Abstract

Liming has been mooted as a mitigation option for lowering soil N2O emissions. This study investigated the effect of soil pH and soil water content on N2O and N2 emissions following the addition of synthetic urine (500 kg N ha−1) containing 15N‐labeled urea‐N. Soil pH treatments ranged from 4.7 to 7.2 with either saturated or field capacity soil. Dinitrogen and N2O fluxes were measured from soil cores kept on water tension tables for 85 d following urine‐N addition. Soil inorganic N transformations were also monitored over time by destructively sampling soil cores on five occasions over the 85 d. At field capacity, soil pH affected the N2O fluxes with the lowest cumulative N2O fluxes at soil pH ≥ 5.9. Nitrous oxide losses ranged from <0.1 to 0.4% of 15N applied in the field capacity treatment but this increased to be 0.4 to 1.7% of the 15N applied in the saturated treatment. Dinitrogen fluxes were low (<23 ng N2–N cm−2 h−1) at field capacity but exceeded 4000 ng N2–N cm−2 h−1 under saturated conditions. Cumulative N2 fluxes increased with increasing soil pH in the saturated soil.
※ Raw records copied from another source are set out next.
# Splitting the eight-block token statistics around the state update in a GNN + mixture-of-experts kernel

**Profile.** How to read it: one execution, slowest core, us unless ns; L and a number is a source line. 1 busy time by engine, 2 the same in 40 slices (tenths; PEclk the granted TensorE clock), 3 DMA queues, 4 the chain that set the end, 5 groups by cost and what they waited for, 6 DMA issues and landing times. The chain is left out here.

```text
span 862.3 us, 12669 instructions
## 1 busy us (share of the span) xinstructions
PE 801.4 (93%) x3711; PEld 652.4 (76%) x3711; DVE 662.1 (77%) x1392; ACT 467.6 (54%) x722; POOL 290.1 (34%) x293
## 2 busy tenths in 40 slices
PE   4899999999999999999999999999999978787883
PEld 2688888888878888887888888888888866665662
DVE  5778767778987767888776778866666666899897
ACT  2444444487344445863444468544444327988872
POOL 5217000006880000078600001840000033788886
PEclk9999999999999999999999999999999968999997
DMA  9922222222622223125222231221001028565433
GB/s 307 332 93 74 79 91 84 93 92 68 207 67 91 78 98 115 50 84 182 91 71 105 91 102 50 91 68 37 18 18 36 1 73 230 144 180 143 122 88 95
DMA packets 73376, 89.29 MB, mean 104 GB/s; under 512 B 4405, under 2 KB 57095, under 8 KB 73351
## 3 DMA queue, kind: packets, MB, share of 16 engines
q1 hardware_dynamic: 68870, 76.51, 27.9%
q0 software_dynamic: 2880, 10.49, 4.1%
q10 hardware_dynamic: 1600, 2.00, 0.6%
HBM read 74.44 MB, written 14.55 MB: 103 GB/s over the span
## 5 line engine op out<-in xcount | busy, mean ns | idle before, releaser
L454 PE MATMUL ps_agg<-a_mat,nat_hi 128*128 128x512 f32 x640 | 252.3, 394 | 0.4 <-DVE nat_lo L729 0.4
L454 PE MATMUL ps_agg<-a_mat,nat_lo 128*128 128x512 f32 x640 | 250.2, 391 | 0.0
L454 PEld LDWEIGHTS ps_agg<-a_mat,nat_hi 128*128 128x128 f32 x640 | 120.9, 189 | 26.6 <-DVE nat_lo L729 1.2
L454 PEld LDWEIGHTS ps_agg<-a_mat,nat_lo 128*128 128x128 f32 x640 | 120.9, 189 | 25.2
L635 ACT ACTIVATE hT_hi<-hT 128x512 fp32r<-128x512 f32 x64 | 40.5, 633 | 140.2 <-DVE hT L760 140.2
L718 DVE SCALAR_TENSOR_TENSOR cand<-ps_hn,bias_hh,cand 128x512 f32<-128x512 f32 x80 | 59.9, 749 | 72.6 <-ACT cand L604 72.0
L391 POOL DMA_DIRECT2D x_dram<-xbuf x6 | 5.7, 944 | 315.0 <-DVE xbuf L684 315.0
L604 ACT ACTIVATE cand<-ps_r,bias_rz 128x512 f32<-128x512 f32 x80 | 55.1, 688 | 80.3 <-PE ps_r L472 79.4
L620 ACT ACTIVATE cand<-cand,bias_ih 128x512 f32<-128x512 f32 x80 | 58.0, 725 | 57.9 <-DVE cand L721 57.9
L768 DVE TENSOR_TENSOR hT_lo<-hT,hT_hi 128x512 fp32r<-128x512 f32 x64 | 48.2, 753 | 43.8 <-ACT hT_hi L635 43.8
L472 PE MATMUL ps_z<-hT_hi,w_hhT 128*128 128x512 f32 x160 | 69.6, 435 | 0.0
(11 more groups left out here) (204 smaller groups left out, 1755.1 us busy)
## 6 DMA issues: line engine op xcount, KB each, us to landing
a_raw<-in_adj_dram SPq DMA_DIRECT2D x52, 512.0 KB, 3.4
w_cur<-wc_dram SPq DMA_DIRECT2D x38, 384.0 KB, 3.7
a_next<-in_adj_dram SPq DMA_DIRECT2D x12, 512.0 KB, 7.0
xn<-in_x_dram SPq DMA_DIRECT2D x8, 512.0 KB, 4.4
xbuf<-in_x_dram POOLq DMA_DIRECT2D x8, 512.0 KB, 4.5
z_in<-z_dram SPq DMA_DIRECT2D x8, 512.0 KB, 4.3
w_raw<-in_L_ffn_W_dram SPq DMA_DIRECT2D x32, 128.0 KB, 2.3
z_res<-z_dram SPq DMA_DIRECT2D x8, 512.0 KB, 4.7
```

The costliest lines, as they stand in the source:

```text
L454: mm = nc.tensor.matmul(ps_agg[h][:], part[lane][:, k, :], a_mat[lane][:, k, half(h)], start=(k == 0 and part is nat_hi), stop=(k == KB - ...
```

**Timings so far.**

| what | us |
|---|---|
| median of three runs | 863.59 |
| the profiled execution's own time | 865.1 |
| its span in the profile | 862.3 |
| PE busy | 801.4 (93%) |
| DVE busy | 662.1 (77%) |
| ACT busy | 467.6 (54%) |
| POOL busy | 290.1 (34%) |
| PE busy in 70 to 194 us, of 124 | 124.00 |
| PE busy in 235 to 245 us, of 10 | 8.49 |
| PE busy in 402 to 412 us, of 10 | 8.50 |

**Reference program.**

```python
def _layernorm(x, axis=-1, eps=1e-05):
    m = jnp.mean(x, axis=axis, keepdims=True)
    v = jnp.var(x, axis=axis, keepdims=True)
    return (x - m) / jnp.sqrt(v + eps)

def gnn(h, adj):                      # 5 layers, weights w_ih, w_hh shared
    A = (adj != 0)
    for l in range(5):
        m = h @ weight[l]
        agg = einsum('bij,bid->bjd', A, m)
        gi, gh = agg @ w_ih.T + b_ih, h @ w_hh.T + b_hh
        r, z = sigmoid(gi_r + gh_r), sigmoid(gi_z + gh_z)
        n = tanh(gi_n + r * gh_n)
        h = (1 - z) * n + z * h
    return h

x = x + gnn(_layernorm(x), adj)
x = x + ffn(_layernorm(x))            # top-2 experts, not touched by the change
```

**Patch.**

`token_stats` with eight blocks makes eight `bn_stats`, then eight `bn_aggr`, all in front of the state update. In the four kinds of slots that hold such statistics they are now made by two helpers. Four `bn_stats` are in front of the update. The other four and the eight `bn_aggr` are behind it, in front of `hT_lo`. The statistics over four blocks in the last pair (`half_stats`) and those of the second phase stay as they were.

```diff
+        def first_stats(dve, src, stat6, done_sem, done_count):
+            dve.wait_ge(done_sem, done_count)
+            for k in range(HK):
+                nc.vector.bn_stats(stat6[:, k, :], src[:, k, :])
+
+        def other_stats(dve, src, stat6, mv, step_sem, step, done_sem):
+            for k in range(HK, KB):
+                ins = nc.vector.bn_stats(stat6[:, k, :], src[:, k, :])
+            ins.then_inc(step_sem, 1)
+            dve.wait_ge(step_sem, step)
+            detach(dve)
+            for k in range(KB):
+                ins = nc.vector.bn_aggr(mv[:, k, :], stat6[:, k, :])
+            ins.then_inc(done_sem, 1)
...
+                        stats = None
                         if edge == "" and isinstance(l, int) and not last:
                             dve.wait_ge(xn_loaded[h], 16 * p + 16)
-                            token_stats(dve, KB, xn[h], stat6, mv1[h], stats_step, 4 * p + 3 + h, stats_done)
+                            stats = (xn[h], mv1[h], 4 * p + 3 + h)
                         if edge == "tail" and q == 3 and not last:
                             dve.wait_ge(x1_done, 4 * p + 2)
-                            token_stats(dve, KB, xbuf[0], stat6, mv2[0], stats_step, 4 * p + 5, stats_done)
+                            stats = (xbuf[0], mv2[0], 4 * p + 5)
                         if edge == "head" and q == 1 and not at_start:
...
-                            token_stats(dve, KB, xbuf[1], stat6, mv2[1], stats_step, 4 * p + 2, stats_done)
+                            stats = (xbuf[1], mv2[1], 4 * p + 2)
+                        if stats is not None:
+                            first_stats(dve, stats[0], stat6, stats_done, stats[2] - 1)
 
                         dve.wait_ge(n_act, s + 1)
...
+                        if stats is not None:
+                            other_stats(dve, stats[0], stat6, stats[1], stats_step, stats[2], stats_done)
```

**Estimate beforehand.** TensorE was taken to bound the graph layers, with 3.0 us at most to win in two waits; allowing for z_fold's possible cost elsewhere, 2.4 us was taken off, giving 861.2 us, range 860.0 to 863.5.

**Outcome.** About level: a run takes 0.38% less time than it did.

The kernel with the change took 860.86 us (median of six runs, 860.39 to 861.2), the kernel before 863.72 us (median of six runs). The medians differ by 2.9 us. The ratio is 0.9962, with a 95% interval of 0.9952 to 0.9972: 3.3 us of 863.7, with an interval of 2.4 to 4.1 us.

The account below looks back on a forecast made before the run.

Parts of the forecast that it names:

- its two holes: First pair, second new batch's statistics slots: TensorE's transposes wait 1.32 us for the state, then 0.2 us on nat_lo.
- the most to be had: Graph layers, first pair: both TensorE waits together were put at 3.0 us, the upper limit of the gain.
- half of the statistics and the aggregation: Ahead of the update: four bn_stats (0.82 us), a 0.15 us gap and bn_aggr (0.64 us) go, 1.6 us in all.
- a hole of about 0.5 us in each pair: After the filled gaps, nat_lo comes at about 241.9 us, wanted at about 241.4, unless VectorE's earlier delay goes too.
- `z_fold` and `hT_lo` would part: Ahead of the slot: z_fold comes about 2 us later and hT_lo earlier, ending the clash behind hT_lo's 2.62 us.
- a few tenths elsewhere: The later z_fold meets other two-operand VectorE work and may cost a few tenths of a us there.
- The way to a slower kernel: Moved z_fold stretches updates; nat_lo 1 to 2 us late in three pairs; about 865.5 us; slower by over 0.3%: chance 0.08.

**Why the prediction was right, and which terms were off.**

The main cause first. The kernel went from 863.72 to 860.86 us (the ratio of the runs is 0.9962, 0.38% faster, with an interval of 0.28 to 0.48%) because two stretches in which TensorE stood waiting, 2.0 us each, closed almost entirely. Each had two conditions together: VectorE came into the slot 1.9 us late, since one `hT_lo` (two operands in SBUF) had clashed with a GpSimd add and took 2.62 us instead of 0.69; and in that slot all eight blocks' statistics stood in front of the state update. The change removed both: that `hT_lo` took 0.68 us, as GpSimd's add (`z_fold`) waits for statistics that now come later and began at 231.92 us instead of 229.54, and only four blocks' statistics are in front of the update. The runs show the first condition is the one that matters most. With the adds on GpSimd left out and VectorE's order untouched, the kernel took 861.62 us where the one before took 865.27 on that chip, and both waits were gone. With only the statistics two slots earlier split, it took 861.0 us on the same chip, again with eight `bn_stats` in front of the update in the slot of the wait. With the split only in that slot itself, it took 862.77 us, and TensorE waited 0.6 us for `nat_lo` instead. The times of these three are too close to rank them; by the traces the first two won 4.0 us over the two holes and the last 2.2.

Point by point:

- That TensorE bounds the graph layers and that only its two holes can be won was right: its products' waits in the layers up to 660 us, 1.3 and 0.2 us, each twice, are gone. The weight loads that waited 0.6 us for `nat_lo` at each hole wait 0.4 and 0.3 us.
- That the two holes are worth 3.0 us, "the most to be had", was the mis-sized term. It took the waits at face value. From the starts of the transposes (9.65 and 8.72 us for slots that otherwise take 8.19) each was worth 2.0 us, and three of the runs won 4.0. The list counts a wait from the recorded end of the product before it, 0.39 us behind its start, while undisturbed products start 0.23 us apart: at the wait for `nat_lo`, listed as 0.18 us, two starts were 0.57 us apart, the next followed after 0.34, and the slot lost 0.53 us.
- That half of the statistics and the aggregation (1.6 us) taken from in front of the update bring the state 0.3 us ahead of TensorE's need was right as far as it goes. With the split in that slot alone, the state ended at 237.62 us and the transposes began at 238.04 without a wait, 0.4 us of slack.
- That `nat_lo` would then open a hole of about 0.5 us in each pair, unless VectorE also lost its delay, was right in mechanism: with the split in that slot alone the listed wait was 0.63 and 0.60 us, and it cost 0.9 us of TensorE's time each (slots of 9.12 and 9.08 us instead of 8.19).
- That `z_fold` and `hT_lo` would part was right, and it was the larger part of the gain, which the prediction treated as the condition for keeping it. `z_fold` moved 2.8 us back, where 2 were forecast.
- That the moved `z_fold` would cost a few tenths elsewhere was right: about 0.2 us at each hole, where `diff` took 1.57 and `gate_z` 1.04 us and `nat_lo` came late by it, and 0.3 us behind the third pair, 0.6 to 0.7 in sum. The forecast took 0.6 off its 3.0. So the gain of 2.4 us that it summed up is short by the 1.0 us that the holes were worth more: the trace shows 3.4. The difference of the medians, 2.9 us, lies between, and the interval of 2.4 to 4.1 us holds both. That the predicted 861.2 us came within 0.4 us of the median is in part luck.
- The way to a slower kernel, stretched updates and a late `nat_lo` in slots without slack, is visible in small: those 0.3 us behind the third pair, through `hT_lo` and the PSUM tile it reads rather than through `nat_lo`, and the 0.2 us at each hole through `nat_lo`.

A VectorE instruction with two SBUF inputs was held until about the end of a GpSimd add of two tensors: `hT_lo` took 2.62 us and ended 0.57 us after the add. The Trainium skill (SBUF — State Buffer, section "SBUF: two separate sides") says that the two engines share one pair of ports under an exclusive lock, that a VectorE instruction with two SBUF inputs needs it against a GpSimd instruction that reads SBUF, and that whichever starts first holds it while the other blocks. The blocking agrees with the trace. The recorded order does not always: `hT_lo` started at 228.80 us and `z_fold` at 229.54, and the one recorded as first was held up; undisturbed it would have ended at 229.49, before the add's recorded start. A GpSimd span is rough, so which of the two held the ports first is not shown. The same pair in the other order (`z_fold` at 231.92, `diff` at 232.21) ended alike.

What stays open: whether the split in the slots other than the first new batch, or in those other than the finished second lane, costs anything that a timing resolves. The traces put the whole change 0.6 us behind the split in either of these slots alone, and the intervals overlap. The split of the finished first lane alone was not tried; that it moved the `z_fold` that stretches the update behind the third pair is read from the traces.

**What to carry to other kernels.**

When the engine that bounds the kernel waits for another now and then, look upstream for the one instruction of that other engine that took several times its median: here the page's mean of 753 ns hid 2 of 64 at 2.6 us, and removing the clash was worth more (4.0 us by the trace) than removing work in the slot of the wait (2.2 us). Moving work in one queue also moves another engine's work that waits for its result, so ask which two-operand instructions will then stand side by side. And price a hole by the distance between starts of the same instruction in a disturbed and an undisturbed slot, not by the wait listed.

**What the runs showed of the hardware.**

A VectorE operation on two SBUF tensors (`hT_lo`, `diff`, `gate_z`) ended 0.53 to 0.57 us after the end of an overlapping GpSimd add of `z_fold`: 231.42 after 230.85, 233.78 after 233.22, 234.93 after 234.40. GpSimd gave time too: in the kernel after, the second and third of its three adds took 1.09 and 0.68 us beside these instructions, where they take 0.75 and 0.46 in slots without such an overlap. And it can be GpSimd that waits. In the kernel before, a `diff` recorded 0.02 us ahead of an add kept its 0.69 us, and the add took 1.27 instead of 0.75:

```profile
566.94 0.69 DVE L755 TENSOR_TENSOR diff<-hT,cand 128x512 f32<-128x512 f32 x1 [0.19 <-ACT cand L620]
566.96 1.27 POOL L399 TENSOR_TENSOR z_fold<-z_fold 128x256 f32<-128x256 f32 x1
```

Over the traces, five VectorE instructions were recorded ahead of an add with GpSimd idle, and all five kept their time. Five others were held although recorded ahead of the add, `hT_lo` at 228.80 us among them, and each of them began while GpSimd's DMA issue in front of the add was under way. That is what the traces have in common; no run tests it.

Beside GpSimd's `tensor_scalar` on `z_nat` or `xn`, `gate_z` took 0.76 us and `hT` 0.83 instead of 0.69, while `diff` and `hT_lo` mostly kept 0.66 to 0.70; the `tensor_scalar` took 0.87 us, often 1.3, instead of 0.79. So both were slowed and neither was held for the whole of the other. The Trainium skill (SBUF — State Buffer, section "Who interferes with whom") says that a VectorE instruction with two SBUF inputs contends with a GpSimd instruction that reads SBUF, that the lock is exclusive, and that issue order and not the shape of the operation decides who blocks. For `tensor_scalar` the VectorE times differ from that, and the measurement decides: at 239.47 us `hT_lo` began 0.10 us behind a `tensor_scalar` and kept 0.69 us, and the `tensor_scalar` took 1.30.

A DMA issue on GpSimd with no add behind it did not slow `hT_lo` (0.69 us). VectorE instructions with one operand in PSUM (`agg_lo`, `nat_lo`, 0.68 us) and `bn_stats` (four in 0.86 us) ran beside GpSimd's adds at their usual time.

The flux ratio of N2O‐N/(N2O‐N + N2–N) remained high (0.68–0.71) under the field capacity treatment but decreased with time from 0.64 to 0.16 in the saturated treatment. This study suggests that while the use of soil liming has merit for lowering N2O emissions from urine patches where soils are at field capacity, the resulting NO3–N will be susceptible to enhanced rates of N2O and N2 loss if the soils are wetted up beyond field capacity.